Red Cross: India tortured detainees in Kashmir
Of all the shoes we’ve been waiting to see drop in as the cables slowly — slowly — trickle out of the WikiLeaks vault, few seemed as inevitable as India. Considering the country’s intractable standoff with Pakistan, domestic and border conflicts, politically sensitive (for the United States, at least) economic rise, and place in Asia’s ...
Of all the shoes we’ve been waiting to see drop in as the cables slowly — slowly — trickle out of the WikiLeaks vault, few seemed as inevitable as India. Considering the country’s intractable standoff with Pakistan, domestic and border conflicts, politically sensitive (for the United States, at least) economic rise, and place in Asia’s delicate new balance of power, the odds of someone in the New Delhi embassy writing something headline-worthy seemed to be — oh, about 100 percent.
And surprise surprise, someone did:
US officials had evidence of widespread torture by Indian police and security forces and were secretly briefed by Red Cross staff about the systematic abuse of detainees in Kashmir, according to leaked diplomatic cables released tonight.

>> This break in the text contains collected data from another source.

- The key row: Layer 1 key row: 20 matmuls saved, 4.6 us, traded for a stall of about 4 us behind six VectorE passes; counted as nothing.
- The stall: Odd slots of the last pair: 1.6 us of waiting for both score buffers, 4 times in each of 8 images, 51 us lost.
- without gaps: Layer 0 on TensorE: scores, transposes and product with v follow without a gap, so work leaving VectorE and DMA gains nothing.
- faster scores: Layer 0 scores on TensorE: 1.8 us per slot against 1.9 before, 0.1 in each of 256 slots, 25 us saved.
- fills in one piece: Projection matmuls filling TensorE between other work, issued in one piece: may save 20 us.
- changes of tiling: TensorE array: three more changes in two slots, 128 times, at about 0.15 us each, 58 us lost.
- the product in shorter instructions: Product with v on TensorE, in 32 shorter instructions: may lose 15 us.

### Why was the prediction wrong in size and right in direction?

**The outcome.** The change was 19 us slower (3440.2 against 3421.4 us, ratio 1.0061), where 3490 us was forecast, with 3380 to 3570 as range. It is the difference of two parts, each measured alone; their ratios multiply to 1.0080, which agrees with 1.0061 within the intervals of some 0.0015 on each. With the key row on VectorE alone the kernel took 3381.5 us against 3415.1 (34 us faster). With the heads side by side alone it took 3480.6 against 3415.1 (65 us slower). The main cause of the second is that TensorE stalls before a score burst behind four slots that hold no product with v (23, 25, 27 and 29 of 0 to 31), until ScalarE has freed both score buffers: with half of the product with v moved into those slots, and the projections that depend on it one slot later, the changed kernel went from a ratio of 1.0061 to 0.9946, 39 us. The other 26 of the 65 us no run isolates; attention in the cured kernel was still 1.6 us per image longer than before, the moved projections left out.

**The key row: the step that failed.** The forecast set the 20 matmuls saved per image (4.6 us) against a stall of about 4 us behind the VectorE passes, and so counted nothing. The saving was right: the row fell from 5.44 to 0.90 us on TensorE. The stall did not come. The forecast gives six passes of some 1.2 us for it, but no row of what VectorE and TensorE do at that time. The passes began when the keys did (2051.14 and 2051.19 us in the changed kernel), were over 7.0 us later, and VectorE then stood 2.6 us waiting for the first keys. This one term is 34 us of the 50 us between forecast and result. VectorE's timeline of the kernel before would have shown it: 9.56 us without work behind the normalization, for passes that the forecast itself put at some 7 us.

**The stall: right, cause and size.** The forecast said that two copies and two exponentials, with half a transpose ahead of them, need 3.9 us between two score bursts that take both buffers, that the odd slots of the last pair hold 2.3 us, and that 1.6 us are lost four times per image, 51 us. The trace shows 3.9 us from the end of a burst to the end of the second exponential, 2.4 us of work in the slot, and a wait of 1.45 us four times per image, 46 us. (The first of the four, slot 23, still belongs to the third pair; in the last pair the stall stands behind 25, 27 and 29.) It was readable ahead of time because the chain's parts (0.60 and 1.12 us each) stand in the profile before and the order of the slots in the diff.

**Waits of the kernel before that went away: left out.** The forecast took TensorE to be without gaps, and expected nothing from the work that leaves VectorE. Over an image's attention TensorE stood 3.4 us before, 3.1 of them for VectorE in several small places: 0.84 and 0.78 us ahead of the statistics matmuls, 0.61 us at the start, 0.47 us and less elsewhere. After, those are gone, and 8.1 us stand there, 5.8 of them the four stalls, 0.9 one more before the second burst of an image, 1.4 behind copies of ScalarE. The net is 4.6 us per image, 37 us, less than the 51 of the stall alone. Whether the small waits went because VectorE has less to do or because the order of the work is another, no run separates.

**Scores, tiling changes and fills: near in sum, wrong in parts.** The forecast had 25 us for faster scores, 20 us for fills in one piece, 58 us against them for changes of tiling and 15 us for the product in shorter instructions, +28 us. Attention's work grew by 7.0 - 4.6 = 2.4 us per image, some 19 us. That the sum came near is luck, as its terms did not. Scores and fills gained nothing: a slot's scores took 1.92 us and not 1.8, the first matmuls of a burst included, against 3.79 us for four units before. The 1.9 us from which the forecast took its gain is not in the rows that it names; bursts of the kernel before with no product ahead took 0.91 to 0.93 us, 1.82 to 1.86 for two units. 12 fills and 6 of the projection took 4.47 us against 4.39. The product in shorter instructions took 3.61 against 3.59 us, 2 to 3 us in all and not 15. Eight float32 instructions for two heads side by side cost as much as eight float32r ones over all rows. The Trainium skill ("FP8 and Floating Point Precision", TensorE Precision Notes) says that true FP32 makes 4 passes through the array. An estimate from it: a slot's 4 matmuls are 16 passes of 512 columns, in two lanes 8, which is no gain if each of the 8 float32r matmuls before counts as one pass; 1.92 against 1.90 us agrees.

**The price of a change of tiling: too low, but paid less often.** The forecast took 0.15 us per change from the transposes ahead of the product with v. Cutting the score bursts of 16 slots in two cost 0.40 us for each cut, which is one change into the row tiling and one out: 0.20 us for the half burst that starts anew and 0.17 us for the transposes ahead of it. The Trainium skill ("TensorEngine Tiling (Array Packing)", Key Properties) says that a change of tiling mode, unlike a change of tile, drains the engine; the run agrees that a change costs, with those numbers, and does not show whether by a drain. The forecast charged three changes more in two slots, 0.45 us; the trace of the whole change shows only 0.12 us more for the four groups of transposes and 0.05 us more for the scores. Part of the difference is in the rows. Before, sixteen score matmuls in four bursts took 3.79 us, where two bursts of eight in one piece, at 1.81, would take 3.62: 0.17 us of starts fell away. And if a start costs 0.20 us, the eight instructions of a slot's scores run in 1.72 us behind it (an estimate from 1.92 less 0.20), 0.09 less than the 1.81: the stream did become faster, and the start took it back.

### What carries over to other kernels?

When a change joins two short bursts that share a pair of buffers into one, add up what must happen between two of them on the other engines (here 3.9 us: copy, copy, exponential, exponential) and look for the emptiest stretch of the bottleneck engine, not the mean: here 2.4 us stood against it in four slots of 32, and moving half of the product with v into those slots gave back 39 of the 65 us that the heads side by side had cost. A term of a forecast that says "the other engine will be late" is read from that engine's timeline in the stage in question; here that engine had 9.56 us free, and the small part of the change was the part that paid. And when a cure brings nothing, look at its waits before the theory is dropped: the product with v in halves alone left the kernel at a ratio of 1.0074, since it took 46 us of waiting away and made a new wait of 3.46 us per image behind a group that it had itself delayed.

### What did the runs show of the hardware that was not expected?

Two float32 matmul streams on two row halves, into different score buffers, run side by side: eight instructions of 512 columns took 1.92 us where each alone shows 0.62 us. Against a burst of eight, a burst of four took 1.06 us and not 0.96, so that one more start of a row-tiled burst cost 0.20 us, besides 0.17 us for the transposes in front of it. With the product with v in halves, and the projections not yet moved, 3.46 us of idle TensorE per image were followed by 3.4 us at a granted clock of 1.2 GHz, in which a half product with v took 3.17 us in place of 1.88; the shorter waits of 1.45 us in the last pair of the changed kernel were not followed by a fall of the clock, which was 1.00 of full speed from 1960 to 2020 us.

That’s the lede on today’s Guardian story parsing a handful of newly released State Department documents out of Delhi. (As has been the case over recent days, WikiLeaks itself has been slow and erratic in actually posting the material on which the newspapers entrusted with the whole stash are reporting, but the new ones are available here, here, and here on the Guardian site.) The worst of them concerns a briefing given to embassy officials in April 2005 by the International Committee of the Red Cross (ICRC), in which the (unnamed) Red Cross representative lays out in appalling detail the acts of torture committed by Indian security forces in their prosecution of the quarter-century-long conflict in Kashmir.
Following 1,491 interviews with Kashmiris who had been detained at Indian government facilities in Kashmir from 2002 to 2004, the cable says, “The continued ill-treatment of detainees, despite longstanding ICRC-[government of India] dialogue, have led the ICRC to conclude that … New Delhi condones torture.”
In 852 cases, detainees reported what ICRC refers to as “IT” (ill-treatment): 171 persons were beaten, the remaining 681 subjected to one or more of six forms of torture: electricity (498 cases), suspension from ceiling (381), “roller” (a round metal object put on the thighs of sitting person, which prison personnel then sit on, crushing muscles — 294); stretching (legs split 180 degrees — 181), water (various forms — 234), or sexual (302). Numbers add up to more than 681, as many detainees were subjected to more than one form of IT. ICRC stressed that all the branches of the security forces used these forms of IT and torture.
The Red Cross representative calls this a “representative sample,” but he also makes clear that the organization hadn’t had access to all of the Indian detention facilities. The cable notes that this kind of briefing from the Red Cross was uncommon, and reflected the organization’s sense of desperation in dealing with the Indian government — as well as the hope, if not an outright request, that the embassy might bring some pressure to bear.
(A poignant footnote here is that, according to the 2007 Red Cross report on the CIA’s own horrific treatment of detainees in the war on terrorism that was leaked to the New York Review of Books last year, the Red Cross had filed its first report on the United States’ own detention program five months before the Delhi briefing detailed in the cable — meaning that at least someone in the organization was aware that the country to which the Red Cross was appealing for support in Kashmir was complicit in similar activities elsewhere in the world.)
There is certainly other documentation of similar crimes in Kashmir out there, even if it doesn’t carry the same weight as the Red Cross’s condemnation. In 1993, Physicians for Human Rights released a report on torture of detainees by the Indian government in Kashmir; the 2005 cable notes that “officials have maintained that the human rights situation in Kashmir is ‘much better than it was in the 1990s,’ a view [the Red Cross briefer] also agreed with.” But there have been no shortage of accusations leveled at the Indian government (and, in fact, the Red Cross) in more recent years, as well as the occasional news report. Another cable, signed a year after the Red Cross dispatch by the same author, Charge d’Affaires Robert Blake, matter-of-factly notes that India’s “terrorism investigations and court cases tend to rely upon confessions, many of which are obtained under duress if not beatings, threats, or, in some cases, torture. These factors, along with a creaky and corrupt judiciary, contribute to cases lingering in the courts for years.”
The Guardian teases a few more tidbits in yet-to-be-released India cables, most notably that “Rahul Gandhi, the crown prince of Indian politics, believes Hindu extremists pose a greater threat to his country than Muslim militants, according to the American ambassador to India.” Given Gandhi’s family name and relationship with India’s National Congress Party — whose efforts to play religious politics have gotten a gimlet-eyed treatment from the U.S. embassy in Delhi elsewhere in the WikiLeaks files — that one ought to be good.